SELECT * FROM keyspace1 AS  k1 
WHERE (SELECT … FROM k1.subdoc1.subdoc2.field3 …)
Example 2

The following query is invalid and raise error because the nested path is in the outermost query:
SELECT * FROM keyspace1.subdoc1.subdoc2.field3 …
The subquery is based on the keyspace identifiers. Note that, the outer query has explicit alias defined, and hence the keyspace1/keyspace2 in subquery from-term are treated as identifiers.
SELECT * FROM keyspace1 AS  k1 
WHERE (SELECT … FROM keyspace1.subdoc1.field3 …)
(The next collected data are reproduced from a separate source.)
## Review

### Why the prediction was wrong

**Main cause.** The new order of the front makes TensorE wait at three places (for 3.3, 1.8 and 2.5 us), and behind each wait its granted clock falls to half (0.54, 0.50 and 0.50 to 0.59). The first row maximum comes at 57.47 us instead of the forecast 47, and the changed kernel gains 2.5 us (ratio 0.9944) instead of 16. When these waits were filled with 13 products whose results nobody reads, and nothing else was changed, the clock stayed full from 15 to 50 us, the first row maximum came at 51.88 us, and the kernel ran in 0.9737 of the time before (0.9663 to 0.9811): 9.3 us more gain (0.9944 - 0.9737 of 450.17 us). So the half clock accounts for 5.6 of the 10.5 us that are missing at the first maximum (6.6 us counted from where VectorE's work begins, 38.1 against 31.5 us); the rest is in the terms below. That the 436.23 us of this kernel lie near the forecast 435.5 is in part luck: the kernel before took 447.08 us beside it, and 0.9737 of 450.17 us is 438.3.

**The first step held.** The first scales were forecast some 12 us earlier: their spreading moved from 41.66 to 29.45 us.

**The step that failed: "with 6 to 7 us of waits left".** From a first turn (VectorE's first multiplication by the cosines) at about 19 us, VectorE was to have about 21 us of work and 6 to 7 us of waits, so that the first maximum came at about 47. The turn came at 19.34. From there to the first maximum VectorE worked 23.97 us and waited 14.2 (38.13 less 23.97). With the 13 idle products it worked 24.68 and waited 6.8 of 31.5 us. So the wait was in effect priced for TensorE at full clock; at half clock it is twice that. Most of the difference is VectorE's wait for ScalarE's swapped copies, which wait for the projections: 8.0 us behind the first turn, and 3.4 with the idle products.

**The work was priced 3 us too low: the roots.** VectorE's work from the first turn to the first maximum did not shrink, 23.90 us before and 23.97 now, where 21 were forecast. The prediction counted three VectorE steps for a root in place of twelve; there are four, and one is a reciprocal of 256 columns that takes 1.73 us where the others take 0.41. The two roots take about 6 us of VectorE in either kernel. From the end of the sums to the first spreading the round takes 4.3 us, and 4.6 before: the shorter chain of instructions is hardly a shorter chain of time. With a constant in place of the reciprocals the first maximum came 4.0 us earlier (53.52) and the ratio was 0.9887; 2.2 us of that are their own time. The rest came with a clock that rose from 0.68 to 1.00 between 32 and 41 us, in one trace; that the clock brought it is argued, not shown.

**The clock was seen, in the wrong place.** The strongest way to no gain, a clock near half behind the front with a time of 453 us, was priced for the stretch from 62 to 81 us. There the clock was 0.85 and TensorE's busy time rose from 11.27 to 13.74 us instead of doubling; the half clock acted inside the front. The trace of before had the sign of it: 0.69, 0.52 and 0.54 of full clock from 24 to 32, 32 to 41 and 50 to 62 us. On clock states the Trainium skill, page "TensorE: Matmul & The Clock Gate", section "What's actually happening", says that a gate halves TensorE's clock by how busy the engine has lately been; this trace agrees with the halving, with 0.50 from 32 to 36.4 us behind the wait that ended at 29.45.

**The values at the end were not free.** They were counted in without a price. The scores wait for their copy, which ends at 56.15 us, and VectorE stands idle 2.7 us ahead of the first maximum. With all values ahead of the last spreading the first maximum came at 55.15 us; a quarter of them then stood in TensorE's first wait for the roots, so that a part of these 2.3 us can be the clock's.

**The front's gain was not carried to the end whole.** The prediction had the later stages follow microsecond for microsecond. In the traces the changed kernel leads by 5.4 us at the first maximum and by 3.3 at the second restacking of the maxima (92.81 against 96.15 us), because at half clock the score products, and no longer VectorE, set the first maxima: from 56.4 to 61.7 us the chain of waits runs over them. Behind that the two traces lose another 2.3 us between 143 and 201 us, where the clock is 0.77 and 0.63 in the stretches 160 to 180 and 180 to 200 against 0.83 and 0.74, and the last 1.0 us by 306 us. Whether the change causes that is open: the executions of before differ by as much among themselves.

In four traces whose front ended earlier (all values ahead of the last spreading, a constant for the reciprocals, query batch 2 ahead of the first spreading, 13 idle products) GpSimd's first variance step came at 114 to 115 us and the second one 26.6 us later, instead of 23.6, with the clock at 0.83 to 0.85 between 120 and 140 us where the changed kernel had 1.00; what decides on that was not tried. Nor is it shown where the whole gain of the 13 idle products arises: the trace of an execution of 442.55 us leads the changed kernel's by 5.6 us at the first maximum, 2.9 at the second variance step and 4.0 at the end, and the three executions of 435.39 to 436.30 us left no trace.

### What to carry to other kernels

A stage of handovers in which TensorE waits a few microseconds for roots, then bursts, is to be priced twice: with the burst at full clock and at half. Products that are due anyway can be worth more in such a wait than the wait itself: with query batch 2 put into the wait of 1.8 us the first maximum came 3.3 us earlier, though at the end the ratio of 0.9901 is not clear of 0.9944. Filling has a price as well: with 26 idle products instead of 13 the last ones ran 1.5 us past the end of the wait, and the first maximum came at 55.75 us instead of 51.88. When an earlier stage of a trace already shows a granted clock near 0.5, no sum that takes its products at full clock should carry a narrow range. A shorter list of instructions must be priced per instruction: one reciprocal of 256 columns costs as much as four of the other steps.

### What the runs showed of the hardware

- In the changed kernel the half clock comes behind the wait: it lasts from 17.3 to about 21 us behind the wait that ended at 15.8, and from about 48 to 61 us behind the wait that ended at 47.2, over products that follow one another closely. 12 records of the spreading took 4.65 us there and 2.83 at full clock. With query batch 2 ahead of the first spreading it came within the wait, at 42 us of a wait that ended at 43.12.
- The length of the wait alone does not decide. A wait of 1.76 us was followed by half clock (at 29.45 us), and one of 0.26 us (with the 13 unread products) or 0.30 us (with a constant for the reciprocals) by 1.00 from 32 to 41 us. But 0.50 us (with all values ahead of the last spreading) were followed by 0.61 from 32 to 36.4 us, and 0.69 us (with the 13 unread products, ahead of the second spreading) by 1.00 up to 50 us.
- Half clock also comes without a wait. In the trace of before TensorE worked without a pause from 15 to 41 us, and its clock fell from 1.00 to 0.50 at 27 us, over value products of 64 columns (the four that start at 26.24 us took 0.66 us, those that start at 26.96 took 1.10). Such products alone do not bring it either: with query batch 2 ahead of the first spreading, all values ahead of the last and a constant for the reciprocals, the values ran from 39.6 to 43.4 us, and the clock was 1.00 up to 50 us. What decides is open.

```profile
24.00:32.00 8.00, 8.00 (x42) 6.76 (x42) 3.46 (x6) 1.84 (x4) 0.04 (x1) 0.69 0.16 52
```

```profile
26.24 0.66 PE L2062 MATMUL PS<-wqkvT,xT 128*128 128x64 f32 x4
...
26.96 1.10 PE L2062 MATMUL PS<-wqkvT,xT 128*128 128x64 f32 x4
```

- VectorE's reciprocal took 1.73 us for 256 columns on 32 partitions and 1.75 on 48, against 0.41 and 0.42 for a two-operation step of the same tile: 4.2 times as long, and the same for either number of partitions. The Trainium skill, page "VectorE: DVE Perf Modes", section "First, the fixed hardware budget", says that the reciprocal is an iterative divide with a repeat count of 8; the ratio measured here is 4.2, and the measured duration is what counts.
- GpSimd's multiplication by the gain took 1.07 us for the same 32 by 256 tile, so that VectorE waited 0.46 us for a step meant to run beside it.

SELECT * FROM keyspace1 AS  k1 
WHERE (SELECT … FROM keyspace2.subdoc2 …)
Example 3

The following example shows usage of nested path over subquery expression.
SELECT x.alt 
FROM (SELECT geo from `travel-sample` 
      WHERE type = "airport")[*].geo AS x
LIMIT 2;

[
  {
    "alt": 12
  },
  {
    "alt": 295
  }
]
Example 4

The following example shows usage of nested path over constant expression.
SELECT x 
FROM [{"a" : 1, "b" : {"c" : 2}},
      {"a" : 3, "b" : {"d" : 4}}][*].b AS x
LIMIT 2;

[
  {
    "x": {
      "c": 2
    }
  },
  {
    "x": {
      "d": 4
    }
  }
]
Example 5

The following two queries show valid and invalid examples with travel-sample data set. Note the nested paths (in bold) used in the FROM clause of the subquery.
Example Q8: Find airports that are at altitudes more than 4000ft

SELECT t1.city, t1.geo.alt
FROM `travel-sample` t1
WHERE t1.type = "airport" AND 
     (SELECT RAW t2.alt 
      FROM `travel-sample`.geo t2)[0] > 4000;
[
  {
    "code": 3000,
    "msg": "Ambiguous reference to field travel-sample.",
    "query_from_user": "SELECT t1.city, t1.geo.alt\nFROM `travel-sample` t1\nWHERE t1.type = \"airport\" AND \n(SELECT RAW t2.alt \n FROM `travel-sample`.geo t2)[0] > 4000;"
  }
]
Example Q8A: Q8 rewritten to use nested path using outer query variable t1

SELECT t1.city, t1.geo.alt
FROM `travel-sample` t1
WHERE t1.type = "airport" AND 
      (SELECT RAW t2.alt FROM t1.geo t2)[0] > 4000;
[
  {
    "alt": 6537,
    "city": "Grants"
  },
  {
    "alt": 5045,
    "city": "Prescott"
  }, ...
]
Example 6

The following example demonstrates the power of using nested path expressions in correlated subqueries over the array subdocument `travel-sample`.reviews. The example Q9 finds the top 10 hotels and number of reviewers which have Overall rating at least 4 and rated by minimum 6 people.
Query Q9:

SELECT name, cnt_reviewers
FROM `travel-sample` AS t 
LET cnt_reviewers = (SELECT raw count(*)
                     FROM t.reviews AS s 
                     WHERE s.ratings.Overall >= 4)[0] 
WHERE type = "hotel" and cnt_reviewers >= 6
ORDER BY cnt_reviewers DESC
LIMIT 10;

[
  {
    "cnt_reviewers": 9,
    "name": "Cadogan Hotel"  
  },
  {
    "cnt_reviewers": 9,
    "name": "Holiday Inn London Kensington Forum"
  },
  ...
]
Query Q9A:

SELECT name, cnt_reviewers
FROM   `travel-sample` AS t
LET cnt_reviewers = (SELECT raw count(*)
                     FROM `travel-sample` tmp
                     USE KEYS meta(t).id 
                     UNNEST tmp.reviews s                      WHERE s.ratings.Overall >= 4)[0] 
WHERE type = "hotel" and cnt_reviewers >= 6
ORDER BY cnt_reviewers DESC
LIMIT 10;
The above example Q9A is Couchbase Server 4.x equivalent of example Q6 that does not use nested paths in subquery FROM clause. In Couchbase Server version 4.x the FROM clause of the subquery can only have either keyspace identifier name or a subquery. Therefore, it requires a USE KEYS clause on the same document as in the outer query, that is meta(t).id where t refers to the outer query document. Nested paths cannot be used in the FROM clause and hence UNNEST is used on nested structures.